* Requirement *
The full set of entries should be repeated without a single change.
-- Supplied data follows --
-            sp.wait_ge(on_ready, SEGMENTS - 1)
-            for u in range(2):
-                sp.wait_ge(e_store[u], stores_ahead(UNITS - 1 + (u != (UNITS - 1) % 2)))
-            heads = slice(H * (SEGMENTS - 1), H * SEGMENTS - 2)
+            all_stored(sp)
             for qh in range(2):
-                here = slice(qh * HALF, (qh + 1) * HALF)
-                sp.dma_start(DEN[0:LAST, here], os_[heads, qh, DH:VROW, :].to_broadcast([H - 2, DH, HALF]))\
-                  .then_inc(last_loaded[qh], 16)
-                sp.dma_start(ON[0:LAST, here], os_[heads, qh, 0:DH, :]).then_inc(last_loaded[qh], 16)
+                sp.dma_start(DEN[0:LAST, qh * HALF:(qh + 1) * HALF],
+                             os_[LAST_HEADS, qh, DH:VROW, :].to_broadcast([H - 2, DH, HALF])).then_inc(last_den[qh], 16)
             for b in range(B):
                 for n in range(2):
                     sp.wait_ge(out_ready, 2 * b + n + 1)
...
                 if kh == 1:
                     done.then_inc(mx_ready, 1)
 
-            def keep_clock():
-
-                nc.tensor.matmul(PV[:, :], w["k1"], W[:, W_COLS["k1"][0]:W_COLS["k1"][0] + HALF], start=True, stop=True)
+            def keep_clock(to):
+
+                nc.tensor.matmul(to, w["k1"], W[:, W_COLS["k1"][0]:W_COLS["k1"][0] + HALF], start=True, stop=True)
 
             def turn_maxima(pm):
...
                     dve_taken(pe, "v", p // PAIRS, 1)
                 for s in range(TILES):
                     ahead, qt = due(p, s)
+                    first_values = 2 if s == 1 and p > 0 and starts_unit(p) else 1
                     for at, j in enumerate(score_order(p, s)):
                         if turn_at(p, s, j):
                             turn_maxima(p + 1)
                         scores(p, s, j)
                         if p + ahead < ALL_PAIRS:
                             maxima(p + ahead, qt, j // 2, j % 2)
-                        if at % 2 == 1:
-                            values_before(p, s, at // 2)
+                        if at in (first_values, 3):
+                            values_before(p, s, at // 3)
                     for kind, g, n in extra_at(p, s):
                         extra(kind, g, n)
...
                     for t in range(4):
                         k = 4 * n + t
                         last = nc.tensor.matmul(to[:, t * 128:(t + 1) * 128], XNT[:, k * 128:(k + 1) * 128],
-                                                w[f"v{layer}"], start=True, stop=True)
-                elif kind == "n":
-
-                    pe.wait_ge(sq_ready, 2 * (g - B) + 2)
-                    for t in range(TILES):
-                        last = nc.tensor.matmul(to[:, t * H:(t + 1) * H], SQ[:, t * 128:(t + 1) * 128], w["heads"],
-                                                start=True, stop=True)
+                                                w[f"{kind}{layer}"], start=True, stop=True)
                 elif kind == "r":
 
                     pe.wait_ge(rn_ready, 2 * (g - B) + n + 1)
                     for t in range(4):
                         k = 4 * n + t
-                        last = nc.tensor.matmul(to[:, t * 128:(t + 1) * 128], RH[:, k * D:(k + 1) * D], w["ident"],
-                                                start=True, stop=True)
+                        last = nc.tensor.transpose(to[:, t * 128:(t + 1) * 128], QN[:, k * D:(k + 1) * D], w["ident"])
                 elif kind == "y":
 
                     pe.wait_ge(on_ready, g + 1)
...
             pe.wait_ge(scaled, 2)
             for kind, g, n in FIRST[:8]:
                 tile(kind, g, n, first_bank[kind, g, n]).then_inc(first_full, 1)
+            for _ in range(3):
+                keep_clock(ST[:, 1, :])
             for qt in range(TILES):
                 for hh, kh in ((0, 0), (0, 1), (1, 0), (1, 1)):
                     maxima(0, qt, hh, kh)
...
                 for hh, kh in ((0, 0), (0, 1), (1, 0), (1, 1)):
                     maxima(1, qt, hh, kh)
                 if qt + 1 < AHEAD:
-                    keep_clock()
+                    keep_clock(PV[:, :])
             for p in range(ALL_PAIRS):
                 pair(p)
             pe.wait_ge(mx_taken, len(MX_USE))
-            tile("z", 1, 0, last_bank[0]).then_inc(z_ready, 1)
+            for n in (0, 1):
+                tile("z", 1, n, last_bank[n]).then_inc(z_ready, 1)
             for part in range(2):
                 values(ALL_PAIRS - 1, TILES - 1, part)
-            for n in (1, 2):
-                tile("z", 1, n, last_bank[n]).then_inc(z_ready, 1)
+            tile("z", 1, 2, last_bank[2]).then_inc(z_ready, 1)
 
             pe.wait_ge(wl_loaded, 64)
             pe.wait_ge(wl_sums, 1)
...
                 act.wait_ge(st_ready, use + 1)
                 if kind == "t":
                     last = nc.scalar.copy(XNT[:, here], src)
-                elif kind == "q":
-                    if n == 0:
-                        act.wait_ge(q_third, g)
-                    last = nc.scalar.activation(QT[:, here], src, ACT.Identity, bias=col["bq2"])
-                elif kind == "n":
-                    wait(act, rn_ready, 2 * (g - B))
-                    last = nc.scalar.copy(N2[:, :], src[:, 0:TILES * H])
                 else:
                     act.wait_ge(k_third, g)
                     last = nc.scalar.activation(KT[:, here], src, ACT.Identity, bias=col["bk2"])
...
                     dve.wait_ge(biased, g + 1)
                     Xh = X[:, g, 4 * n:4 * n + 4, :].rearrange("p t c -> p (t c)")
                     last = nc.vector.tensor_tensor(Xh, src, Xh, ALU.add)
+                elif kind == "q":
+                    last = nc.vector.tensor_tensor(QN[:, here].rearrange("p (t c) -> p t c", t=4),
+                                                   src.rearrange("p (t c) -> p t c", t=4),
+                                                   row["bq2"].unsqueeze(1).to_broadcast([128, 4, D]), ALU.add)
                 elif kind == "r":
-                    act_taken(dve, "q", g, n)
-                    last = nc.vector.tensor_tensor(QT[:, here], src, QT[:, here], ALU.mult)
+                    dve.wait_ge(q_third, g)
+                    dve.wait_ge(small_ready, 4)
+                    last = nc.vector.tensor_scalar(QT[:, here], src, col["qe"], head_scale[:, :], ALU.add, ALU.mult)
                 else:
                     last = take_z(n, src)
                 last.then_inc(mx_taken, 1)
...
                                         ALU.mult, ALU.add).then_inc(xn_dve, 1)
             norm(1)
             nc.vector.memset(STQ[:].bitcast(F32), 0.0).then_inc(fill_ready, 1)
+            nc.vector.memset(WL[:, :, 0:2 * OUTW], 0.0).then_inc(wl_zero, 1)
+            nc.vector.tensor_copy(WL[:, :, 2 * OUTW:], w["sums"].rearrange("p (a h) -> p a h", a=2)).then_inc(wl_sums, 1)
-- Supplied data concluded --
* Problem solution *
-            sp.wait_ge(on_ready, SEGMENTS - 1)
-            for u in range(2):
-                sp.wait_ge(e_store[u], stores_ahead(UNITS - 1 + (u != (UNITS - 1) % 2)))
-            heads = slice(H * (SEGMENTS - 1), H * SEGMENTS - 2)
+            all_stored(sp)
             for qh in range(2):
-                here = slice(qh * HALF, (qh + 1) * HALF)
-                sp.dma_start(DEN[0:LAST, here], os_[heads, qh, DH:VROW, :].to_broadcast([H - 2, DH, HALF]))\
-                  .then_inc(last_loaded[qh], 16)
-                sp.dma_start(ON[0:LAST, here], os_[heads, qh, 0:DH, :]).then_inc(last_loaded[qh], 16)
+                sp.dma_start(DEN[0:LAST, qh * HALF:(qh + 1) * HALF],
+                             os_[LAST_HEADS, qh, DH:VROW, :].to_broadcast([H - 2, DH, HALF])).then_inc(last_den[qh], 16)
             for b in range(B):
                 for n in range(2):
                     sp.wait_ge(out_ready, 2 * b + n + 1)
...
                 if kh == 1:
                     done.then_inc(mx_ready, 1)
 
-            def keep_clock():
-
-                nc.tensor.matmul(PV[:, :], w["k1"], W[:, W_COLS["k1"][0]:W_COLS["k1"][0] + HALF], start=True, stop=True)
+            def keep_clock(to):
+
+                nc.tensor.matmul(to, w["k1"], W[:, W_COLS["k1"][0]:W_COLS["k1"][0] + HALF], start=True, stop=True)
 
             def turn_maxima(pm):
...
                     dve_taken(pe, "v", p // PAIRS, 1)
                 for s in range(TILES):
                     ahead, qt = due(p, s)
+                    first_values = 2 if s == 1 and p > 0 and starts_unit(p) else 1
                     for at, j in enumerate(score_order(p, s)):
                         if turn_at(p, s, j):
                             turn_maxima(p + 1)
                         scores(p, s, j)
                         if p + ahead < ALL_PAIRS:
                             maxima(p + ahead, qt, j // 2, j % 2)
-                        if at % 2 == 1:
-                            values_before(p, s, at // 2)
+                        if at in (first_values, 3):
+                            values_before(p, s, at // 3)
                     for kind, g, n in extra_at(p, s):
                         extra(kind, g, n)
...
                     for t in range(4):
                         k = 4 * n + t
                         last = nc.tensor.matmul(to[:, t * 128:(t + 1) * 128], XNT[:, k * 128:(k + 1) * 128],
-                                                w[f"v{layer}"], start=True, stop=True)
-                elif kind == "n":
-
-                    pe.wait_ge(sq_ready, 2 * (g - B) + 2)
-                    for t in range(TILES):
-                        last = nc.tensor.matmul(to[:, t * H:(t + 1) * H], SQ[:, t * 128:(t + 1) * 128], w["heads"],
-                                                start=True, stop=True)
+                                                w[f"{kind}{layer}"], start=True, stop=True)
                 elif kind == "r":
 
                     pe.wait_ge(rn_ready, 2 * (g - B) + n + 1)
                     for t in range(4):
                         k = 4 * n + t
-                        last = nc.tensor.matmul(to[:, t * 128:(t + 1) * 128], RH[:, k * D:(k + 1) * D], w["ident"],
-                                                start=True, stop=True)
+                        last = nc.tensor.transpose(to[:, t * 128:(t + 1) * 128], QN[:, k * D:(k + 1) * D], w["ident"])
                 elif kind == "y":
 
                     pe.wait_ge(on_ready, g + 1)
...
             pe.wait_ge(scaled, 2)
             for kind, g, n in FIRST[:8]:
                 tile(kind, g, n, first_bank[kind, g, n]).then_inc(first_full, 1)
+            for _ in range(3):
+                keep_clock(ST[:, 1, :])
             for qt in range(TILES):
                 for hh, kh in ((0, 0), (0, 1), (1, 0), (1, 1)):
                     maxima(0, qt, hh, kh)
...
                 for hh, kh in ((0, 0), (0, 1), (1, 0), (1, 1)):
                     maxima(1, qt, hh, kh)
                 if qt + 1 < AHEAD:
-                    keep_clock()
+                    keep_clock(PV[:, :])
             for p in range(ALL_PAIRS):
                 pair(p)
             pe.wait_ge(mx_taken, len(MX_USE))
-            tile("z", 1, 0, last_bank[0]).then_inc(z_ready, 1)
+            for n in (0, 1):
+                tile("z", 1, n, last_bank[n]).then_inc(z_ready, 1)
             for part in range(2):
                 values(ALL_PAIRS - 1, TILES - 1, part)
-            for n in (1, 2):
-                tile("z", 1, n, last_bank[n]).then_inc(z_ready, 1)
+            tile("z", 1, 2, last_bank[2]).then_inc(z_ready, 1)
 
             pe.wait_ge(wl_loaded, 64)
             pe.wait_ge(wl_sums, 1)
...
                 act.wait_ge(st_ready, use + 1)
                 if kind == "t":
                     last = nc.scalar.copy(XNT[:, here], src)
-                elif kind == "q":
-                    if n == 0:
-                        act.wait_ge(q_third, g)
-                    last = nc.scalar.activation(QT[:, here], src, ACT.Identity, bias=col["bq2"])
-                elif kind == "n":
-                    wait(act, rn_ready, 2 * (g - B))
-                    last = nc.scalar.copy(N2[:, :], src[:, 0:TILES * H])
                 else:
                     act.wait_ge(k_third, g)
                     last = nc.scalar.activation(KT[:, here], src, ACT.Identity, bias=col["bk2"])
...
                     dve.wait_ge(biased, g + 1)
                     Xh = X[:, g, 4 * n:4 * n + 4, :].rearrange("p t c -> p (t c)")
                     last = nc.vector.tensor_tensor(Xh, src, Xh, ALU.add)
+                elif kind == "q":
+                    last = nc.vector.tensor_tensor(QN[:, here].rearrange("p (t c) -> p t c", t=4),
+                                                   src.rearrange("p (t c) -> p t c", t=4),
+                                                   row["bq2"].unsqueeze(1).to_broadcast([128, 4, D]), ALU.add)
                 elif kind == "r":
-                    act_taken(dve, "q", g, n)
-                    last = nc.vector.tensor_tensor(QT[:, here], src, QT[:, here], ALU.mult)
+                    dve.wait_ge(q_third, g)
+                    dve.wait_ge(small_ready, 4)
+                    last = nc.vector.tensor_scalar(QT[:, here], src, col["qe"], head_scale[:, :], ALU.add, ALU.mult)
                 else:
                     last = take_z(n, src)
                 last.then_inc(mx_taken, 1)
...
                                         ALU.mult, ALU.add).then_inc(xn_dve, 1)
             norm(1)
             nc.vector.memset(STQ[:].bitcast(F32), 0.0).then_inc(fill_ready, 1)
+            nc.vector.memset(WL[:, :, 0:2 * OUTW], 0.0).then_inc(wl_zero, 1)
+            nc.vector.tensor_copy(WL[:, :, 2 * OUTW:], w["sums"].rearrange("p (a h) -> p a h", a=2)).then_inc(wl_sums, 1)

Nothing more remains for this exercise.